Transition day: Bridging the World Meeting and papal visit

September 25, 2015

Off the Record

Michael and Kristen Martocchio from the Diocese of Charleston, South Carolina, brought their two daughters, Francesca, 5, and Cecilia, 2, with them to the World Meeting. Kristen is also pregnant, due in January.

Michael and Kristen Martocchio from the Diocese of Charleston, South Carolina, brought their two daughters, Francesca, 5, and Cecilia, 2, with them to the World Meeting. Kristen is also pregnant, due in January.

The World Meeting of Families has wrapped up Part I: the congress, a series of keynote addresses and breakout sessions in multiple languages, daily Masses with extraordinary processions of miters, and 20,000 people trying to navigate a convention center. It has been well-managed chaos, making it seem like that huge number of participants can’t actually be real. It’s the most people the World Meeting has attracted since its founding by St. John Paul II in 1994.

Part II begins tomorrow, when Pope Francis arrives for the World Meeting of Families. Anticipation is thick. This morning, security set up a perimeter around the area Pope Francis will be tomorrow, and getting in and out appears daunting, although right now it’s easy. (Although one Philadelphian just called it “a police state.”) I have no idea what to expect tomorrow when our group arrives. We’re scheduled to visit the National Shrine of Our Lady of Czestochowa tomorrow for Mass tomorrow, but it sounds like other groups in the Minnesota contingent are changing plans to get to downtown Philadelphia earlier.

Nobody’s really certain what to expect. My husband asked if I’m going to try to take a selfie with Pope Francis. I’ll just be happy if I glimpse him with my own eyes.

For me, there’s a definite perceived disconnect between the Holy Father’s visit and the World Meeting of Families, even though I’m completely aware that the World Meeting is why he’s here. He’s made that clear, too, through his emphasis to Congress on the importance of the family and his concerns about young adults’ fear to form their own families, as well as his overtures to children throughout the trip so far.

Sister Candace Fier, a Schoenstatt sister and the director of the Office of Family Life for the Diocese of New Ulm, said that disconnect isn’t supposed to exist.

“I would hope that people would see it as one,” she said. “I’ve talked to people who have attended other World Meeting of Families, and I’ve gotten the impression that the United States is really the only one that has separated the papal visit from the World Meeting of Families. We’ve kind of made them two separate events. I think the Holy Father was coming for of the World Meeting of Families, he was coming to address our families. He was coming to make this a worldwide encounter with the father of the Church, and in that sense I hope that people don’t see it as two separate things, because we take away from the beauty and the depth of what this experience is meant to be.

“He came to see our families together,” she continued. “He came to give a message to our families here — not individuals here or there. It’s not another speaking engagement, another thing that was put on the agenda for his visit to the United States. He came to give a message to this group as the Holy Father has done every three years since John Paul started it. I hope we don’t lose sight of that, because I think we need to listen carefully. The message is specific to us as families, as Church.”

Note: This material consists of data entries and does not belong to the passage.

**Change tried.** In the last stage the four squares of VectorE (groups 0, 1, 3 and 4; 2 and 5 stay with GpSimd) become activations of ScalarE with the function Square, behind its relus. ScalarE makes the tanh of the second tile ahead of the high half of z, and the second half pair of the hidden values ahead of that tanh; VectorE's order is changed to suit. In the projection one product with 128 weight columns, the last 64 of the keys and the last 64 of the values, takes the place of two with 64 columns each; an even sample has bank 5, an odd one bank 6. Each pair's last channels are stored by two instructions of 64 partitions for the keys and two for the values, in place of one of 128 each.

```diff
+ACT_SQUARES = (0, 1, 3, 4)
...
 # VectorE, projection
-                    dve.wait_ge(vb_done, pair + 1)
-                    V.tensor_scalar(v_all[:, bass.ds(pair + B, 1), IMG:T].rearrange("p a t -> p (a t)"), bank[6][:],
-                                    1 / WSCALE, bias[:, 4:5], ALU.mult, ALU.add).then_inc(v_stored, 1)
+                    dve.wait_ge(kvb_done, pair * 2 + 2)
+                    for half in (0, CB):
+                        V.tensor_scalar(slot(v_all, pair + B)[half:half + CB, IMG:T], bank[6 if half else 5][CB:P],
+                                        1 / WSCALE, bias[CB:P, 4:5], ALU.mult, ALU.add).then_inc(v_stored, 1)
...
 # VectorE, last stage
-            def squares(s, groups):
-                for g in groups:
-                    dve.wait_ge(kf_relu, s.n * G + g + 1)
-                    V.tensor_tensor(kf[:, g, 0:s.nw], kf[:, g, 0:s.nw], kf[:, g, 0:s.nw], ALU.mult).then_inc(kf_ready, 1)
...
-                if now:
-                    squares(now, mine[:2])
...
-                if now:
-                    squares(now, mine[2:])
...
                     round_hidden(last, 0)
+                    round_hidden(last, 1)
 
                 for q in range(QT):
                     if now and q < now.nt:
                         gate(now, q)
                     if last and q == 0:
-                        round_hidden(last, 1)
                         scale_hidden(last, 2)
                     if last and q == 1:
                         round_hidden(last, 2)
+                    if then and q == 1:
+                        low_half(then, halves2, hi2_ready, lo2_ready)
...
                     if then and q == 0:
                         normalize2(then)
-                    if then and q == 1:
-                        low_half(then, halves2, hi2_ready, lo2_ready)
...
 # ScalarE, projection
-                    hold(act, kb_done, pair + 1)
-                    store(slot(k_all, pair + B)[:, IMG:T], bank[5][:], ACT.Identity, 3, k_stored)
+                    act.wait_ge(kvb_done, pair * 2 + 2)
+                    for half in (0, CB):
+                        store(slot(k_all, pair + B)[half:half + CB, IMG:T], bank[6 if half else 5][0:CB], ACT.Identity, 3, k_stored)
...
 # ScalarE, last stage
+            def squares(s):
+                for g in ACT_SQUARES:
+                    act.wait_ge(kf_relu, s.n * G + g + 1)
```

At the core, that’s why Michael and Kristen Martocchio from the Diocese of Charleston, South Carolina, brought their two daughters, Francesca, 5, and Cecilia, 2, with them to the World Meeting. Kristen is also pregnant, due in January.

“It’s the World Meeting of Families — not the World Meeting about Families,” Michael said. “We just thought it was important to bring them, plus the sense of getting the larger Church, the global Church for them. They’re not going to remember a whole lot about what people say, but they will hopefully have some memory of a bunch of people.”

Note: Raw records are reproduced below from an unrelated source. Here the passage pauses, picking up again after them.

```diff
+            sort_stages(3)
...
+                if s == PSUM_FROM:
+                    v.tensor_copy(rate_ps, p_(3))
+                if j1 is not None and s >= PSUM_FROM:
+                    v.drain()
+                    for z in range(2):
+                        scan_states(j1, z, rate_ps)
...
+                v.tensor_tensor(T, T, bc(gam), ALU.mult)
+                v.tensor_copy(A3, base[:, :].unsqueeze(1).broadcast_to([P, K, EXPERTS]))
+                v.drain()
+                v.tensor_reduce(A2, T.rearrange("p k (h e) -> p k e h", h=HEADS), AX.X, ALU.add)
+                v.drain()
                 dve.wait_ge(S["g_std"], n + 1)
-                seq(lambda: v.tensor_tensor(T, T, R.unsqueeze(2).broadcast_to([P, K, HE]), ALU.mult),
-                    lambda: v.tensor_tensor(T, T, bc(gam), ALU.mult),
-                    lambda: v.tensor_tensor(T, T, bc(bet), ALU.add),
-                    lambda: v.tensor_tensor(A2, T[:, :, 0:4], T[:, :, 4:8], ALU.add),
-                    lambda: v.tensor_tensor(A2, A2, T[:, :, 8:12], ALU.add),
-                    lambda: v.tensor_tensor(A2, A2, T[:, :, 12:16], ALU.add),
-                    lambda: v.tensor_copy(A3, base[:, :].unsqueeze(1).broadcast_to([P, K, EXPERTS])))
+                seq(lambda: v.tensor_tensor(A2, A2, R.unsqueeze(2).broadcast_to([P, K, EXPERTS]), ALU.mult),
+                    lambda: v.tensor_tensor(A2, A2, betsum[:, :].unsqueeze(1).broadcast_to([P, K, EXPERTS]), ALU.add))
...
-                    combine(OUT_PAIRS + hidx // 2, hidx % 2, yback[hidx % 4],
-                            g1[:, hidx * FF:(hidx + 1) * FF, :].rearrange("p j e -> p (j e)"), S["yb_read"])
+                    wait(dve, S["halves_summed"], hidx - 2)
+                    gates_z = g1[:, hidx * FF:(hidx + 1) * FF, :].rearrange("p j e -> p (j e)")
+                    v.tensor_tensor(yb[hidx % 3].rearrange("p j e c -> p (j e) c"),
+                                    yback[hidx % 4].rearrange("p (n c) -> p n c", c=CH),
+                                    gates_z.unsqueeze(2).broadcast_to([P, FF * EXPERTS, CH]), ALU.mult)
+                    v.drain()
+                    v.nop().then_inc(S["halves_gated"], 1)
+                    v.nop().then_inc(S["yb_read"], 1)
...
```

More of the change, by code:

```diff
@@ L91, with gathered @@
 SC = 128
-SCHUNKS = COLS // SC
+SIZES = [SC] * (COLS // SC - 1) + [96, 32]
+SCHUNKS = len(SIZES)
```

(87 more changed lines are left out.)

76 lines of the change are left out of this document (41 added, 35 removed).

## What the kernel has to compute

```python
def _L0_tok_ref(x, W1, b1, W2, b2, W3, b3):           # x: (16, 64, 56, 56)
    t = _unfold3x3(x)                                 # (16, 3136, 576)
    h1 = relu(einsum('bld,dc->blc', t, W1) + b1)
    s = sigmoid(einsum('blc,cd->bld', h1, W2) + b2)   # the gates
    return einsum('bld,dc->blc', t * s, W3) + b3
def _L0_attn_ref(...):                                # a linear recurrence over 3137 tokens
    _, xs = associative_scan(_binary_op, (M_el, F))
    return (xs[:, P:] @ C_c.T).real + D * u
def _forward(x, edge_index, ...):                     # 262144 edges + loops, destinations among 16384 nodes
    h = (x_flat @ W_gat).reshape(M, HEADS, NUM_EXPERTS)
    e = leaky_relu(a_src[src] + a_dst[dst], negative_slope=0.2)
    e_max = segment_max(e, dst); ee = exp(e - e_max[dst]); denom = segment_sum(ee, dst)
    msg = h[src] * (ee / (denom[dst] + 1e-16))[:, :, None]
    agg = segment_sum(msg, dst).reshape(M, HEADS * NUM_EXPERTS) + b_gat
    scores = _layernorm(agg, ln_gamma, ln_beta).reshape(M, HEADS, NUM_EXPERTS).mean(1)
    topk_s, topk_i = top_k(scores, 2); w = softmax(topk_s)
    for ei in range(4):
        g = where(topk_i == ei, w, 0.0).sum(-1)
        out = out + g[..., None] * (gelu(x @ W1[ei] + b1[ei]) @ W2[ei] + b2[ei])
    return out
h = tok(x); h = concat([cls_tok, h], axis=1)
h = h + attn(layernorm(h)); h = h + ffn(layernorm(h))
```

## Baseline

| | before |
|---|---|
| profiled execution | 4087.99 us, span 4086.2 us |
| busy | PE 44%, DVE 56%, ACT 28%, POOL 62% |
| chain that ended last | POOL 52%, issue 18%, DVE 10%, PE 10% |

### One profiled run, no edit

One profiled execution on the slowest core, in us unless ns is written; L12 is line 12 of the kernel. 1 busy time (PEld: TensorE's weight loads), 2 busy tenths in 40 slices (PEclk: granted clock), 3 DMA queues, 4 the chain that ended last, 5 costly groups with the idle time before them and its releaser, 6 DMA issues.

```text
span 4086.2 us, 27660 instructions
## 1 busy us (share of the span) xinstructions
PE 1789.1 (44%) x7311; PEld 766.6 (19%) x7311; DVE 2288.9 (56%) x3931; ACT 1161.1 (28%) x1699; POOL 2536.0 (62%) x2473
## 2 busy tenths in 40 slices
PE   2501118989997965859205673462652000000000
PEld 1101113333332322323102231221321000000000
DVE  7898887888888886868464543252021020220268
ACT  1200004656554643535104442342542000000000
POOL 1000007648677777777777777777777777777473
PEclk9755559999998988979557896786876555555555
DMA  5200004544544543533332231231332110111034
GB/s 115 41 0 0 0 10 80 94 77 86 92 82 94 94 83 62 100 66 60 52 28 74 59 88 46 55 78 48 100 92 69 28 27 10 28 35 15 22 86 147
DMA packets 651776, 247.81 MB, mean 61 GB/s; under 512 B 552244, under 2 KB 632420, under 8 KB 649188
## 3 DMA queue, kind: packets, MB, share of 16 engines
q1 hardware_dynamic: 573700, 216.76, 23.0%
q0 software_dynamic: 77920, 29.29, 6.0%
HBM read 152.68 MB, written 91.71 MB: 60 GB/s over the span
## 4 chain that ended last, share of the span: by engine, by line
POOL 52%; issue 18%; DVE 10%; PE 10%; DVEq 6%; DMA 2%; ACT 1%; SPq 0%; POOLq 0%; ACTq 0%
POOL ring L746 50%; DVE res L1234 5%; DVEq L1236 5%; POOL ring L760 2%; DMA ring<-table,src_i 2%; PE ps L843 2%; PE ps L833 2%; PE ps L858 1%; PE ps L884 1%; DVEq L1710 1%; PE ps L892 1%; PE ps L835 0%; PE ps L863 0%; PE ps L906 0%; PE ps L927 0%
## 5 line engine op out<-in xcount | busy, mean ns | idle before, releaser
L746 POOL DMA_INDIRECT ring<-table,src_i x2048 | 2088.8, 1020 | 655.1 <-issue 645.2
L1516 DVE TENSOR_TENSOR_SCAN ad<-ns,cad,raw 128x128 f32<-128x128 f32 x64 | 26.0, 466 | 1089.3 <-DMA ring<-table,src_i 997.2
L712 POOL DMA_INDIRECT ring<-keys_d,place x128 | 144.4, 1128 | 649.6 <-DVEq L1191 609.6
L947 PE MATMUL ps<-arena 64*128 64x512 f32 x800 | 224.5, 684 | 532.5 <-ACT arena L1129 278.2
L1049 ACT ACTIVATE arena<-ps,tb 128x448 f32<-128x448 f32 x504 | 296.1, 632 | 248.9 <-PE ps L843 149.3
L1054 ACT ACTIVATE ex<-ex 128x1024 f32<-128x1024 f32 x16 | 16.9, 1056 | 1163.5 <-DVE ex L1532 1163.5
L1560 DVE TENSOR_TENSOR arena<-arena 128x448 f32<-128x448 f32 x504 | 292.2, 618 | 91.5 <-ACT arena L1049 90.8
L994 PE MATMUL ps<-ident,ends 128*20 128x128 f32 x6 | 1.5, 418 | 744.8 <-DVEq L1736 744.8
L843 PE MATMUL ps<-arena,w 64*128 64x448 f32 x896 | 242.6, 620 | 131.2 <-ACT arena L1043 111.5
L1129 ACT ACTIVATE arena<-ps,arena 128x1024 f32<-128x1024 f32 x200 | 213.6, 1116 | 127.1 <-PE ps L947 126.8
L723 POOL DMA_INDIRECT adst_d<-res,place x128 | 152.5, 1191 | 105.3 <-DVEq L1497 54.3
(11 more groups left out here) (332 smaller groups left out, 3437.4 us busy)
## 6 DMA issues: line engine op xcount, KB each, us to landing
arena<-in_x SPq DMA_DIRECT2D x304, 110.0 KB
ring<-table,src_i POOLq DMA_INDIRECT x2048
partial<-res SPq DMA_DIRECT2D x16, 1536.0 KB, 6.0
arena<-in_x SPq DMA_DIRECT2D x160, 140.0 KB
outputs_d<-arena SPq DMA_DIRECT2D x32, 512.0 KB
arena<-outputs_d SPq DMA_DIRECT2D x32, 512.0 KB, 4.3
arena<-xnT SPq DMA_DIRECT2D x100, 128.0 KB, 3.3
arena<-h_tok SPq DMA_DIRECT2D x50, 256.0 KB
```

People’s reaction? “The weirdest thing is that a bunch of people will take pictures of us with our kids, like, ‘Look — a real, live family!’,” he said. “Other than that, it’s been fine, everyone’s happy to see kids.”

Kristen has a backpack of crayons, coloring books, toys and prizes for good behavior.

“It keeps them entertained for at least 10 minutes,” she joked.

I’ve maybe been among those weird, oggly pilgrims Michael mentioned. I really miss my husband and toddler, and seeing families together makes me think of them.

There have been many families at the World Meeting; it includes a youth conference for school-age kids, and plenty of mothers have been nursing their infants. This morning during Cardinal Sean O’Malley’s address, I walked past a few siblings playing on the convention center floor with Legos. Smart mom, I thought.

But the challenge put forth during the World Meeting for so many moms and dads is far beyond keeping kids quiet in Church or a bishop’s presentation. It’s making the home a domestic church.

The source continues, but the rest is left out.